Our Morbid Economy

The monthly jobs report from the Bureau of Labor Statistics was already bad enough.

Total nonfarm payroll employment declined by 131,000 in July, and the unemployment rate was unchanged at 9.5 percent, the U.S. Bureau of Labor Statistics reported today. Government employment fell by 202,000 in July, largely reflecting the loss of 143,000 temporary workers hired for Census 2010. Private-sector payroll employment edged up by 71,000.

And meanwhile the estimate of jobs lost in June was revised upward to 221,000 from 125,000. That adds up to 352,000 jobs lost in the last two months.


Incomes also stagnated in June, failing to increase for the first time since September, compared with a 0.2 percent gain projected by the survey median. Wages and salaries in June fell 0.1 percent, the first drop since September.


The number of contracts to purchase previously owned houses fell 2.6 percent in June, indicating demand kept unraveling after the expiration of a homebuyer tax credit. The index of pending home resales dropped to 75.7, the lowest level since data began in 2001, figures from the National Association of Realtors showed. Economists projected sales would rebound 4 percent following a 30 percent plunge in May that was also the biggest on record.

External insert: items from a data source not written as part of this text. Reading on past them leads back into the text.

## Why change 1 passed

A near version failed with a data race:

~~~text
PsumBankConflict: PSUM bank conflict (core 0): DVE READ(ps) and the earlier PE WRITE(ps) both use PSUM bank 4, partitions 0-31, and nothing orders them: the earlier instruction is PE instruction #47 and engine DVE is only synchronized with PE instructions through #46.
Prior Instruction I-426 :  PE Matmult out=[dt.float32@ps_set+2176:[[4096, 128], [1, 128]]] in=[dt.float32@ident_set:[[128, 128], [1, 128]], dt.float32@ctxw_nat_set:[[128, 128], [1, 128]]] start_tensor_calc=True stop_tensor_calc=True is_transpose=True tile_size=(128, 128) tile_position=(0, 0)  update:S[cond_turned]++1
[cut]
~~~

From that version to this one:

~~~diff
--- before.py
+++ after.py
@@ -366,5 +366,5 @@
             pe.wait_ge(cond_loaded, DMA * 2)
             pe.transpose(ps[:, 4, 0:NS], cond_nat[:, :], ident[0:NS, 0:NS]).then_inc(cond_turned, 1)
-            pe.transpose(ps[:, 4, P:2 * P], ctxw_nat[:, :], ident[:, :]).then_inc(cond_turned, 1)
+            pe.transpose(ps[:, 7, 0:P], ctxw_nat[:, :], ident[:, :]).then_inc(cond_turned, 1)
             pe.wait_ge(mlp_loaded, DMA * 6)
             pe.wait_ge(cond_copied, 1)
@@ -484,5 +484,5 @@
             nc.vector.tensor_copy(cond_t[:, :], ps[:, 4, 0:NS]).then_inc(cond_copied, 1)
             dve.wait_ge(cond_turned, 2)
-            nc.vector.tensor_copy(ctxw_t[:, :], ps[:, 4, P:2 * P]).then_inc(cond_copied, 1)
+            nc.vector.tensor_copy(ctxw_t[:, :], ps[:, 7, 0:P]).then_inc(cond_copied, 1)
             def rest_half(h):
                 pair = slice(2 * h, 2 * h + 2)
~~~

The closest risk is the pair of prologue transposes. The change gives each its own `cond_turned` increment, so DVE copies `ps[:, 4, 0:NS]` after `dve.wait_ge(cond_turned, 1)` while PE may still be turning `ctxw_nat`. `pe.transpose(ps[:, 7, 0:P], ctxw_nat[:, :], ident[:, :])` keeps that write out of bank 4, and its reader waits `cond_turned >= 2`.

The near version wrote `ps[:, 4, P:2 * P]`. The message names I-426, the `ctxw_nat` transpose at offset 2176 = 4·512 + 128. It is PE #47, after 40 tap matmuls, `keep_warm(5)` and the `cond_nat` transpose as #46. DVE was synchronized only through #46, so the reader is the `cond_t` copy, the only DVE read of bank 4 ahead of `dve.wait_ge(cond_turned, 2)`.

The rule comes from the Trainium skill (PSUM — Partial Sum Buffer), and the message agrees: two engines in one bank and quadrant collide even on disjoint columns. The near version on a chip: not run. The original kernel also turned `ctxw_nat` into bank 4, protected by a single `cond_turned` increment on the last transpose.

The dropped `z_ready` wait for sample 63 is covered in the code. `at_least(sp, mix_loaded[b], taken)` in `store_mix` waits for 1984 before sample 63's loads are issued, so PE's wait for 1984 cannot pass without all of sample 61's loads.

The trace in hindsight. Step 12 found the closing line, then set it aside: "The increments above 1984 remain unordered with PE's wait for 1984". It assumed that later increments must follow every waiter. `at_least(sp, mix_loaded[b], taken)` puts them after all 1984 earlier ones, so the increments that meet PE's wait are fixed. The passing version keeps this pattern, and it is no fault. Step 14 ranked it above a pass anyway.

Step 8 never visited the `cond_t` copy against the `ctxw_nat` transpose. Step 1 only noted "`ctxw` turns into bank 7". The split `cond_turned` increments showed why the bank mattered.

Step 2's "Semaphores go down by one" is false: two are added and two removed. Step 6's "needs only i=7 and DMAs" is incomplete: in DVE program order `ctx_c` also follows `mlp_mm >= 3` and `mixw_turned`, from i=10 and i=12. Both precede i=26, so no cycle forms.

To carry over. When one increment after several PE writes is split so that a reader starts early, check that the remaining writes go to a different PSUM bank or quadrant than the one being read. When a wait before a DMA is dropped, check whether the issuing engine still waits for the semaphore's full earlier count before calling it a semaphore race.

The Commerce Department reported that factory orders declined 1.2 percent in June to a seasonally adjusted $406.4 billion. Analysts expected a smaller drop. The agency also revised May’s decline to a sharper 1.8 percent instead of 1.4 percent.


In the first half of 2010, more than 1.6 million U.S. properties were hit with foreclosure filings, which include bank repossessions, default notices and auction sale notices. That’s up 8 percent from the first six months of 2009 and puts the U.S. on pace to top 3 million filings this year, including more than 1 million bank repossessions. While subprime borrowers and bad loans led the surge in foreclosures in 2008 and 2009, this year’s wave comes from homeowners who’ve lost their jobs.


Under-employment, as measured by Gallup, was 18.4% in July, essentially unchanged from 18.3% at the end of June and in mid-July. Underemployment peaked at 20.4% in April.

Americans aged 18 to 29 had easily the highest underemployment rate in July of any age group, at 28.4%.

28.4% under-employment for the kiddies!

And of course that reminds me of my favorite new song, which we might as well adopt as the national anthem.



  1. And now for an overview from a dying magazine.

    With the exception of the top 10 percent of earners in the United States, wages have been flat since the 1970s (indeed, during the last period of U.S. expansion, between 2002 and 2007, median household income dropped by $2,000). The reasons for all this are well known-changes in the tax system, the death of unions, globalization (that emerging middle class can now perform jobs higher up the food chain), and the rise of labor-saving technology.

    None of these trends show any sign of reversing. Not only are businesses rather than consumers doing the spending in the U.S. this year, but much of what they are buying is technology-software and services from high-tech firms that will help them, at least in the short term, continue to boost productivity without hiring more workers.


  2. A government of the people, by the people and for the people = democratic socialism.

    A government of the corporations, by the corporations and for the corporations = democratic fascism (democratic, in name only, because the elections are a farce).

    I forgot.  What kind of democracy are we now?